• What you should do:
Give the number of lines below that hold "writes", and only that.

Records excerpted from a collection:
──────────────────────────────
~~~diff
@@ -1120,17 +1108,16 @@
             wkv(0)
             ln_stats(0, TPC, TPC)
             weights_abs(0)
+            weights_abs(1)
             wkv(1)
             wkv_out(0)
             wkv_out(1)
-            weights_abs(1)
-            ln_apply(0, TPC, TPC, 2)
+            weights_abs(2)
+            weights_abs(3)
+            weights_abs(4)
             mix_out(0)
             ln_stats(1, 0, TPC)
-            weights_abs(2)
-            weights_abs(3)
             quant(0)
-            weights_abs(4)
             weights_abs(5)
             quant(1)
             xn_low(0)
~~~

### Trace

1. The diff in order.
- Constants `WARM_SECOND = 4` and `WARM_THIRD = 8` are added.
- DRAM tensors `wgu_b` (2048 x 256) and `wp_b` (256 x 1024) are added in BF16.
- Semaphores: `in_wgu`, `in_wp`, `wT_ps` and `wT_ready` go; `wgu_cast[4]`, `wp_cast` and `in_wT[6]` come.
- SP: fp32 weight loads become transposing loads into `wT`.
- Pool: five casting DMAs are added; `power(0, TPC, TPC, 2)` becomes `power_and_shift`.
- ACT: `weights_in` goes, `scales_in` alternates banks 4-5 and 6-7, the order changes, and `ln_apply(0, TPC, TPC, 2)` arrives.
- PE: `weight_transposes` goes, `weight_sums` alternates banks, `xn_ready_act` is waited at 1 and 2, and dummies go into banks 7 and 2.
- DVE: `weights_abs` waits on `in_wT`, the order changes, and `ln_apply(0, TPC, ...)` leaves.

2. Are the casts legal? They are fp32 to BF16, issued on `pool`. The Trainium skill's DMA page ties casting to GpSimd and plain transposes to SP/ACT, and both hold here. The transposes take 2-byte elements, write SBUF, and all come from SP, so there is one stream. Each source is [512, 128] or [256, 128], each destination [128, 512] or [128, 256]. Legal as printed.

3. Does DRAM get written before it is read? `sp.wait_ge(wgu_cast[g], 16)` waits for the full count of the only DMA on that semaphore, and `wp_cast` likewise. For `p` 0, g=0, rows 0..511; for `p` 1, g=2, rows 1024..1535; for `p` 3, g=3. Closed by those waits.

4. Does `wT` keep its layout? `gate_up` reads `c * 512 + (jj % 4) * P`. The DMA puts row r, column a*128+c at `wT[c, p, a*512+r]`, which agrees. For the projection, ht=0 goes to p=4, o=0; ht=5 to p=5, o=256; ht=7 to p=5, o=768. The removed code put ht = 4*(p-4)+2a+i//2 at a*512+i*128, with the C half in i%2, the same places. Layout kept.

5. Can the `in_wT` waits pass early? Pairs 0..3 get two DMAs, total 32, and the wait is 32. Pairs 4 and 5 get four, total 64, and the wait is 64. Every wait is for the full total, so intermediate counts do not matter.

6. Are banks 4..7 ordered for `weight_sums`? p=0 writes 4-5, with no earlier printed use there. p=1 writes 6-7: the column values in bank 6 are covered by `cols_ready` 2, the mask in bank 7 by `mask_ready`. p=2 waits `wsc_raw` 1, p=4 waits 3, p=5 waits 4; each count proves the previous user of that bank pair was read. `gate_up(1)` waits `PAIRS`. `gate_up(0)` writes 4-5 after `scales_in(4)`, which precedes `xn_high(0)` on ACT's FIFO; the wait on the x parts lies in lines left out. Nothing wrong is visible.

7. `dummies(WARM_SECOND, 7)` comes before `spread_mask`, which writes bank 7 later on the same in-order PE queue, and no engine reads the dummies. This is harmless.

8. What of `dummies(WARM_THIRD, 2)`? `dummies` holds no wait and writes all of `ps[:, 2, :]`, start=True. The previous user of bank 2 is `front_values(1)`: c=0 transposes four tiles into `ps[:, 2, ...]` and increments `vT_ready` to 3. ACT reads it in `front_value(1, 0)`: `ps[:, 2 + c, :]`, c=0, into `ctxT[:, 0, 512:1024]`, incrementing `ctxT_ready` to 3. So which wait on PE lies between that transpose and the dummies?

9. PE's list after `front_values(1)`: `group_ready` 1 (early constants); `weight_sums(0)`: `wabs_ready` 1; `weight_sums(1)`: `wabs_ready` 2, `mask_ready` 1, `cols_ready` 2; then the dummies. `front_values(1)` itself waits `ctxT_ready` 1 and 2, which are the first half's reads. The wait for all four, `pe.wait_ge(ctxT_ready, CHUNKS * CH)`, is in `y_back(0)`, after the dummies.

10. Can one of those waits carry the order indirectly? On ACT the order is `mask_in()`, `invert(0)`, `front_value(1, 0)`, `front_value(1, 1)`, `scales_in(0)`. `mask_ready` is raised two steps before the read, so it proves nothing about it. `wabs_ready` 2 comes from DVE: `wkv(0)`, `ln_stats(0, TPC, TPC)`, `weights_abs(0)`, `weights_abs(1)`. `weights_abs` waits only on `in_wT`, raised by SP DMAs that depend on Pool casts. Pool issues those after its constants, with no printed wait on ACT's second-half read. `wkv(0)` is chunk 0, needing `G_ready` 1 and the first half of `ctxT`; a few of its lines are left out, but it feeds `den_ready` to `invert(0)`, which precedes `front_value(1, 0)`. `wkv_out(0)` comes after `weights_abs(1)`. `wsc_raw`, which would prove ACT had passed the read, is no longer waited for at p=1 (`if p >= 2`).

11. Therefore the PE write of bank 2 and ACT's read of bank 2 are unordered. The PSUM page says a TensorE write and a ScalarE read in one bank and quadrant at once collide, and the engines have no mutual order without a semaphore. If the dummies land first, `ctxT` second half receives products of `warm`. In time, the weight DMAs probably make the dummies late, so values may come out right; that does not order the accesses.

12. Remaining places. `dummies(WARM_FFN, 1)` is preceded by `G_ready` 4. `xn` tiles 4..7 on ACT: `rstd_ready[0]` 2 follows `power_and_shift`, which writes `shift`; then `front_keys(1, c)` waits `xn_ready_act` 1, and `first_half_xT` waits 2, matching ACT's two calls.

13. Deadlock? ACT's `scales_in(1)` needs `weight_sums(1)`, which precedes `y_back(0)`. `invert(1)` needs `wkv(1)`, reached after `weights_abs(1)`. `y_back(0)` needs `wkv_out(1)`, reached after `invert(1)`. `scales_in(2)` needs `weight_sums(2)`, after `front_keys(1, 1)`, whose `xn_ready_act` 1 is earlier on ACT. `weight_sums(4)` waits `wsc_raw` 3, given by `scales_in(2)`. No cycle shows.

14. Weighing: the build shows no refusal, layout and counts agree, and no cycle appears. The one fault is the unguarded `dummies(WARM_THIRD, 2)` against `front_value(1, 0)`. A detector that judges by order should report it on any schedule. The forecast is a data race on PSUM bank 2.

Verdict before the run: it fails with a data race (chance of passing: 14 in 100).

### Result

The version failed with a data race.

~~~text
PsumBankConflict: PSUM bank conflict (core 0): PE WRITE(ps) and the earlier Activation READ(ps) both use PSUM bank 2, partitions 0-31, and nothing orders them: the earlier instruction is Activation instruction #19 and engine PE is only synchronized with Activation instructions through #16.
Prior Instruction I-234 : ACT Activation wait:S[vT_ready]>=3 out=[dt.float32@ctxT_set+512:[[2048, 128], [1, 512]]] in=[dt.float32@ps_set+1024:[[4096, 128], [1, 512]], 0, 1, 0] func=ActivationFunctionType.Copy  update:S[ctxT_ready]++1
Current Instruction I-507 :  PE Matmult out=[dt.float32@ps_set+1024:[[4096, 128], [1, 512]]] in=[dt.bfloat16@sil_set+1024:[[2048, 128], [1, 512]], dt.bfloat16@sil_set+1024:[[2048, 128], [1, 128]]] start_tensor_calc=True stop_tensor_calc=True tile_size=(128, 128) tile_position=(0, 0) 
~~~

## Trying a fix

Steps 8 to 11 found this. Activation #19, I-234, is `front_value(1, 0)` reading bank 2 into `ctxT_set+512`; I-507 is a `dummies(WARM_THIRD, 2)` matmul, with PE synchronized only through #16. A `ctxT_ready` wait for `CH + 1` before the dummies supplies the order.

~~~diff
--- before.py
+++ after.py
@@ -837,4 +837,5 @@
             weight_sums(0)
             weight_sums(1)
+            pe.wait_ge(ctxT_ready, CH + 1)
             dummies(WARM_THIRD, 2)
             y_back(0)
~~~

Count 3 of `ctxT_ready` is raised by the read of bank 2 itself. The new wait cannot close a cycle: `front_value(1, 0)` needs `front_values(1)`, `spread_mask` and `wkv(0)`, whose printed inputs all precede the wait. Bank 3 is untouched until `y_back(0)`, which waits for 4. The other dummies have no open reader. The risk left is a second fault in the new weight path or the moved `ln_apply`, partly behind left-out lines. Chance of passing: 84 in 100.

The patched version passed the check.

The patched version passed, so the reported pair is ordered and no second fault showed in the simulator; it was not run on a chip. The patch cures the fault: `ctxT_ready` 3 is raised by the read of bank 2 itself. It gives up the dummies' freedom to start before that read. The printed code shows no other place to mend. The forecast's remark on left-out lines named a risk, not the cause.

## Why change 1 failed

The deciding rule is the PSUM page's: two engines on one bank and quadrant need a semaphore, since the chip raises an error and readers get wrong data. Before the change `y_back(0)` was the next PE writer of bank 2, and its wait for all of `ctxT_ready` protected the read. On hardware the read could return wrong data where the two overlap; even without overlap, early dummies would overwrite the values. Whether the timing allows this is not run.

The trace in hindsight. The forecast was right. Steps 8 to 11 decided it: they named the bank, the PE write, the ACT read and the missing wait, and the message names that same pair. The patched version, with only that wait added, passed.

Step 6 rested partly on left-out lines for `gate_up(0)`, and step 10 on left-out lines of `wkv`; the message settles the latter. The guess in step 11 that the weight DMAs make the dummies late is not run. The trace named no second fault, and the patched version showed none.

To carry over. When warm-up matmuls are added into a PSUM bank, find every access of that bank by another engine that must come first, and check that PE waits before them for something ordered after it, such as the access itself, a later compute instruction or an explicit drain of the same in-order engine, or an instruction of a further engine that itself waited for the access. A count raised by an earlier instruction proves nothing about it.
──────────────────────────────
• Task solution:
4